■『21世紀の企業像と経営者、管理者の役割』

今回より、経営コンサルタント「平本靖夫」氏による『21世紀の企業像と経営者、管理者の役割』がスタートいたします。これから企業家を目指す方、管理職の方、若手社員の方、すべてのビジネスマン必見のシリーズです。

毎月1回、全10回のシリーズで連載します。どうぞお楽しみに。




第一回

■はじめに
現在、企業をとりまく経営環境は極めて厳しく混迷の時代でもあります。
不景気、不景気と騒がれていますが、株式上場企業を含む企業の内約3分の1は黒字経営で「勝ち組」と呼ばれ、たくましく未来へ向かって前進していると推測されています。

一方、「負け組」と呼ばれる残りの企業は過去において(バブル期)企業経営の原理にはずれた企業行動をしたか、世の中に役立たないことをし続けたか、いずれも経営能力の不足がまねいた結果であります。27年間の中堅・中小企業の経営コンサルタント歴からの率直な実感であります。

今回の本紙面では、これから企業を創業しようとする起業家、すでに経営にタッチしているが確実な繁栄発展を実現したいと切望している中小企業家、そして企業内にあってよりよい企業経営をしたいと思っている管理者、更によい管理者になりたいと目指している企業内の若手社員向けに10回のシリーズにてお届けいたします。

私の自己紹介を少しさせていただきますと、私は実務直結型のコンサルティングを得意としており、執筆出版や研修の講師もよくやらせていただいております。代表的な出版物は「経営計画実戦教本(中経出版)」「理念経営のすすめ方(中央経済社)」等です。

従いまして、これらの本の内容と事例に基づいた話をもとに、企業経営のあり方、経営者・管理者がとるべき意思決定と行動について話を進めてまいりたいと思います。


■今日における企業の役割
現在、企業は数々の経営課題をかかえながらも、その活動に関わる全ての人々にとって、

 1)生活の安定と向上の場であり
 2)自己実現の場であり
 3)コミュニティの場であり
 4)人格向上の場であり
 5)社会貢献の場、です。

企業経営は日々経営課題の連続であります。経営者の悩みの80%は資金対策、つまり”金”の心配と言っても過言ではありません。企業はめまぐるしく変化する経営環境に合わせて、持てる経営資源(人・物・金・情報)を、たゆまなく強化し続けるイノベーション(変革)なくしては生き残れません。
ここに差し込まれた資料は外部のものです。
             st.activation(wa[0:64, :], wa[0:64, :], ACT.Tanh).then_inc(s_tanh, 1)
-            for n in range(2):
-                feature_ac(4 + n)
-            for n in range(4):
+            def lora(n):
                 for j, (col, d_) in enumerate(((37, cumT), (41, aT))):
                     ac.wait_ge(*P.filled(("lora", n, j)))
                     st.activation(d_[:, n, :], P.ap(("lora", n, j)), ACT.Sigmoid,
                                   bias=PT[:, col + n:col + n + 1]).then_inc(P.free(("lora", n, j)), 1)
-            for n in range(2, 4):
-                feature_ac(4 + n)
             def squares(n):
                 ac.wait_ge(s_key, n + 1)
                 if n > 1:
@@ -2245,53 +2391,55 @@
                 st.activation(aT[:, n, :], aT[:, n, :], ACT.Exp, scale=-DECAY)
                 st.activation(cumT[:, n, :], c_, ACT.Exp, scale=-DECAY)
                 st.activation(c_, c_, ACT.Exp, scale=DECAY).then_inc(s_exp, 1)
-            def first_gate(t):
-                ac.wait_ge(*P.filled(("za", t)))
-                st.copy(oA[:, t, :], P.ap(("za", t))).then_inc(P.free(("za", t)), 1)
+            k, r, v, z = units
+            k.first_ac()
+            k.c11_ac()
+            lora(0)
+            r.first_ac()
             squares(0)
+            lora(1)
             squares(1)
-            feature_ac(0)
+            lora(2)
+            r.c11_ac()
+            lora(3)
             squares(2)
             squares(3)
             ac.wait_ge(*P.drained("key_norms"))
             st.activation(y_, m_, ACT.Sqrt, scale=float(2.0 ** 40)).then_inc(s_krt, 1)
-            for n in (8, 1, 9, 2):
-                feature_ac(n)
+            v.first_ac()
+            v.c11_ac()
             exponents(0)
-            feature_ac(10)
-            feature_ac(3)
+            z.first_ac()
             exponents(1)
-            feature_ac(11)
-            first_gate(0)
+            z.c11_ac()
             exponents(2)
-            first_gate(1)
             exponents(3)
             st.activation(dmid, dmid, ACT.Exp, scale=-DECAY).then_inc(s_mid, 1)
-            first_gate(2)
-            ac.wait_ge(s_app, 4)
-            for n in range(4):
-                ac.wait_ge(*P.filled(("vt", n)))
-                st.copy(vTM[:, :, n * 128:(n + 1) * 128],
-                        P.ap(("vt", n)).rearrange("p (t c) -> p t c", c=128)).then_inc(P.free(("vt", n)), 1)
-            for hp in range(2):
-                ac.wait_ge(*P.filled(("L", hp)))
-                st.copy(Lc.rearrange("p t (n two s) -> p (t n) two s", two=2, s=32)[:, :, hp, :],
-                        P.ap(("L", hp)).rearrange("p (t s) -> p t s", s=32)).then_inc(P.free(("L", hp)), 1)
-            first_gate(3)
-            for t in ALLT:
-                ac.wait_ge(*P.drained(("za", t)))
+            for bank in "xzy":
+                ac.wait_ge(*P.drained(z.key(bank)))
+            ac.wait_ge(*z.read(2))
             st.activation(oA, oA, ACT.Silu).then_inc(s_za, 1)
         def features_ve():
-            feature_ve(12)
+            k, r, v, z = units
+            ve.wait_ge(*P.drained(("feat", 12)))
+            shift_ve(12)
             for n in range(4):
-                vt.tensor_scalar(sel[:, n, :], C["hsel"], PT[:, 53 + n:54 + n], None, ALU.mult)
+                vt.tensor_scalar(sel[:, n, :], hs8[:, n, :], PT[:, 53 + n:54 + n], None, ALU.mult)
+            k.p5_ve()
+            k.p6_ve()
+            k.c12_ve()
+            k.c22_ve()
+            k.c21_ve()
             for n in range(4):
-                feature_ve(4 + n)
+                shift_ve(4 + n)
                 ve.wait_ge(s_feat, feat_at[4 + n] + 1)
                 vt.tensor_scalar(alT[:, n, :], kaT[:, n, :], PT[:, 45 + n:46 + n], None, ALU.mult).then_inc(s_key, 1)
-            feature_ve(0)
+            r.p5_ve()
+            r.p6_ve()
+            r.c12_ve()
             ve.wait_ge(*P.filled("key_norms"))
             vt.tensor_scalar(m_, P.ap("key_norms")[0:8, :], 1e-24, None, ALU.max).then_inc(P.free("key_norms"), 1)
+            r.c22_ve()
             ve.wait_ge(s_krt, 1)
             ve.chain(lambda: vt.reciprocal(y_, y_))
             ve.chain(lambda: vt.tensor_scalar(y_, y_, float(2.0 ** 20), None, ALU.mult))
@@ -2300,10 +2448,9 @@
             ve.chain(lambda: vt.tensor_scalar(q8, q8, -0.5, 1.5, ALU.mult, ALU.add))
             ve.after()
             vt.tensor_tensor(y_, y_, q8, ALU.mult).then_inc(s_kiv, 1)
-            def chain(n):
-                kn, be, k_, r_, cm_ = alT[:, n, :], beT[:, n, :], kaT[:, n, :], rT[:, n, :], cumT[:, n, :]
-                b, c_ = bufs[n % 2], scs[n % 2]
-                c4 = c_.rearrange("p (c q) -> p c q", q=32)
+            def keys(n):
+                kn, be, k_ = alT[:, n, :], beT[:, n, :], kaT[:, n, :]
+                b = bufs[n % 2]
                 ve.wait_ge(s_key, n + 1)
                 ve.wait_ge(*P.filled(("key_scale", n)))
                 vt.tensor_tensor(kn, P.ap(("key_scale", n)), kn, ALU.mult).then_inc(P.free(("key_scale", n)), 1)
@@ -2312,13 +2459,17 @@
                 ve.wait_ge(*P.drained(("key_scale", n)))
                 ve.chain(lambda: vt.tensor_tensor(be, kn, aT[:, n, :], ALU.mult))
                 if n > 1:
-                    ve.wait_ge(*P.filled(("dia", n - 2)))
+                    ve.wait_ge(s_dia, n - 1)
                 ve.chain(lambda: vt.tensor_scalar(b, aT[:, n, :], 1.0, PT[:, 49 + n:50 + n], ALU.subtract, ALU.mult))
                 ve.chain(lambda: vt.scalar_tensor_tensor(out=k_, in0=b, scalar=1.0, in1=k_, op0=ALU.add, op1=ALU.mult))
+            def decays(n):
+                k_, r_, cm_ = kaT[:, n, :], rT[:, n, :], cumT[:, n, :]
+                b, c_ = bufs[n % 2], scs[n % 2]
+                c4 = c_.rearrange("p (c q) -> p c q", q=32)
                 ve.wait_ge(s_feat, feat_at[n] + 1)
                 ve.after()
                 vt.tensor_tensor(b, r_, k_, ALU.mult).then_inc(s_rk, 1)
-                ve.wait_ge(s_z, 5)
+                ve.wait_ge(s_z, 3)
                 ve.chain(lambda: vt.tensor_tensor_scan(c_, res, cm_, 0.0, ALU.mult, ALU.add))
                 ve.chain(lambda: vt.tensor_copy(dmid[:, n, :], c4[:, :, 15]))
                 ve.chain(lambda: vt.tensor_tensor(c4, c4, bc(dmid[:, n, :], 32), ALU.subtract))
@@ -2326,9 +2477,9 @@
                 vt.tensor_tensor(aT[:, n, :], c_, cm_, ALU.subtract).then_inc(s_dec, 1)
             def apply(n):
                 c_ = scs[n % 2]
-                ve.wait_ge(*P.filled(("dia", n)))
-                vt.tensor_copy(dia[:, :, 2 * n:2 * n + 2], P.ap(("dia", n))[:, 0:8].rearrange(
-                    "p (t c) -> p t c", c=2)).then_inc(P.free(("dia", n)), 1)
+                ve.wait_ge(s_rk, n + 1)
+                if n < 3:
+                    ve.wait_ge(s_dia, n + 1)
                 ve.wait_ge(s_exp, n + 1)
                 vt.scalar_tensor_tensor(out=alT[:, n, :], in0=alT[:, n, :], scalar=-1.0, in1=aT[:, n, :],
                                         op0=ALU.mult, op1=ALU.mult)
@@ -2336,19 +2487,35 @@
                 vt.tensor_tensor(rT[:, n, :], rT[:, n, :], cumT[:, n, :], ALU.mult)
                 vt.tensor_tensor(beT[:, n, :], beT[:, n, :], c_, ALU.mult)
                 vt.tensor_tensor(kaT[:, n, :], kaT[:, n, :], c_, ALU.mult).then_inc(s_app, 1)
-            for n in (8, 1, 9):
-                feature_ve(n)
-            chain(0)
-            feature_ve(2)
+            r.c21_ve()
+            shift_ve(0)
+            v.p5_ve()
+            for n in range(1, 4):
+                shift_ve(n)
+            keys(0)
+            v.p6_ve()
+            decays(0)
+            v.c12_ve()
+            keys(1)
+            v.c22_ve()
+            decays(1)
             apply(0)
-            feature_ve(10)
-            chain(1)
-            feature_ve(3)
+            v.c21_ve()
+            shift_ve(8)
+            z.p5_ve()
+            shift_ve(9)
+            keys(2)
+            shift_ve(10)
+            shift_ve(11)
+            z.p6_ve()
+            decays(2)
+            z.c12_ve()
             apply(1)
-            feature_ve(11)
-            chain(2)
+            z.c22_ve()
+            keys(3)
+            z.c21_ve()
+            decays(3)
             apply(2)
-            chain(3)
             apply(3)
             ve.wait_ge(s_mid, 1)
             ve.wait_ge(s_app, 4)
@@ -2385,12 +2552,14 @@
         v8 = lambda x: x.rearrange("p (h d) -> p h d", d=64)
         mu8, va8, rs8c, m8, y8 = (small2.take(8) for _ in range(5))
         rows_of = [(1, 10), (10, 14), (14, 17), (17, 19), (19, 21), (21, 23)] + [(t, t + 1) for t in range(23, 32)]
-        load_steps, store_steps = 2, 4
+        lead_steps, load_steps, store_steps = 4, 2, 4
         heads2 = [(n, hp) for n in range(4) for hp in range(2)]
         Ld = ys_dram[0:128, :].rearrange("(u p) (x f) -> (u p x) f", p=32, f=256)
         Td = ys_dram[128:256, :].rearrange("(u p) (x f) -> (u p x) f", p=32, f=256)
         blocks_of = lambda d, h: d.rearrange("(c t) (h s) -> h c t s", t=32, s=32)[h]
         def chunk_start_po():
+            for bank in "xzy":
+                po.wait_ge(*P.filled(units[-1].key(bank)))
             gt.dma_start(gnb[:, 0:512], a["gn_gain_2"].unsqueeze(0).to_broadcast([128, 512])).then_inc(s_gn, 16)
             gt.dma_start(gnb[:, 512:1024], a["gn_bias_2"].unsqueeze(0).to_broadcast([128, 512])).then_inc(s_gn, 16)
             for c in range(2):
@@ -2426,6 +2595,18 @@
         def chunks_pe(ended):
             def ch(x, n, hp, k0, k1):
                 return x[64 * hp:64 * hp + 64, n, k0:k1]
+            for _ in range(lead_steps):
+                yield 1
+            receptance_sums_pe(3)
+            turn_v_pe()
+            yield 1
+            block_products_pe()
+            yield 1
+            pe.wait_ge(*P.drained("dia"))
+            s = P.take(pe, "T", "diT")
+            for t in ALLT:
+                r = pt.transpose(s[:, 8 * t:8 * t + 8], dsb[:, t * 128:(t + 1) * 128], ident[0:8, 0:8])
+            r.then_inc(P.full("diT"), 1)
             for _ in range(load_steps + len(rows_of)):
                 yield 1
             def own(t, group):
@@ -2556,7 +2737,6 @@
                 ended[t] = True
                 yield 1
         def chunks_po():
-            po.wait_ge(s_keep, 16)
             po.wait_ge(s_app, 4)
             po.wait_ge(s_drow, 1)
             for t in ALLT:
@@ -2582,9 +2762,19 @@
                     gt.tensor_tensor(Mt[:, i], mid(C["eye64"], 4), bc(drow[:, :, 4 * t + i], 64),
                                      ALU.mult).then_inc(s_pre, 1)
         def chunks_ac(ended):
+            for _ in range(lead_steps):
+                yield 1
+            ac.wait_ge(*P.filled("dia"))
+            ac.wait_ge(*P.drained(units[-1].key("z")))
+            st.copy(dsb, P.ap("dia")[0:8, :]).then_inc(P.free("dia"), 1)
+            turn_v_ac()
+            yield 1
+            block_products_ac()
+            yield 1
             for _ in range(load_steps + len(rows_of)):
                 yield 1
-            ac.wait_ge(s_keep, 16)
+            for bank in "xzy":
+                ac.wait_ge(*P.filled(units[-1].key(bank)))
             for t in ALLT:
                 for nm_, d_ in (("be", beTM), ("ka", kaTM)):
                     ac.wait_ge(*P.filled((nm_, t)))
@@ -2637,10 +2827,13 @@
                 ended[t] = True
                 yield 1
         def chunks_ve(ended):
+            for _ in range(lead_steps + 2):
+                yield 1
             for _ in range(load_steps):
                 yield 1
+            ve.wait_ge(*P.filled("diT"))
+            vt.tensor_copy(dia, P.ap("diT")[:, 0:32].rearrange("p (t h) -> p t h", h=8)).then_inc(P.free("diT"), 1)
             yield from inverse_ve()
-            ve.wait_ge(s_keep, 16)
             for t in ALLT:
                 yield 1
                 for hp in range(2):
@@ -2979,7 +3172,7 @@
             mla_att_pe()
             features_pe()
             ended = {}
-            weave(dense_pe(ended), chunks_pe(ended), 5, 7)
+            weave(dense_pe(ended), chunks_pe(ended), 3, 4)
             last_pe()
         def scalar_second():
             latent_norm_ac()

企業は、少なくとも日本では、社会の重要な位置を占めており、もし仕事を失い、雇用を失って生活不安や未来への展望をなくせば、そこにつながる全ての人々の豊かさは失せて、不安と焦燥の生活へと入ってしまいます。

経済的豊かさなくしては、心の平和や豊かさは実現できないのです。それほど、私たちの心と生活に密接にかかわっているのです。ですから企業が「世のため・人のため」になり、業績を向上させ、生活を豊かにすることが求められています。心がければ実現でき、「勝ち組」に入れるのです。


■理念経営とは
この言葉は私の造語ですが、簡単に申しますと「世のため・人のため」を念じて企業経営をするということです。「自分および自分の企業が繁栄することが、同時に社会の繁栄のためでもある」という強い信念のもとに企業経営をすすめます。

近未来の経営環境の適応するためには新商品の開発、新市場の創造、次世代を担う後継者の育成は不可欠です。そして利益を出して自己資金を蓄えるダム型経営を実現することになります。理念経営ではその過程において、人をいかに人らしく遇するか、環境や次世代(未来)を見通しての価値基準を導入して、企業経営が人間社会に真に貢献することを”人間のための社会””人間のための企業”の実現を目指すものです。

企業経営における経営者の意思決定や行動指針について、次回より解説をすすめたいと思います。ありがとうございます。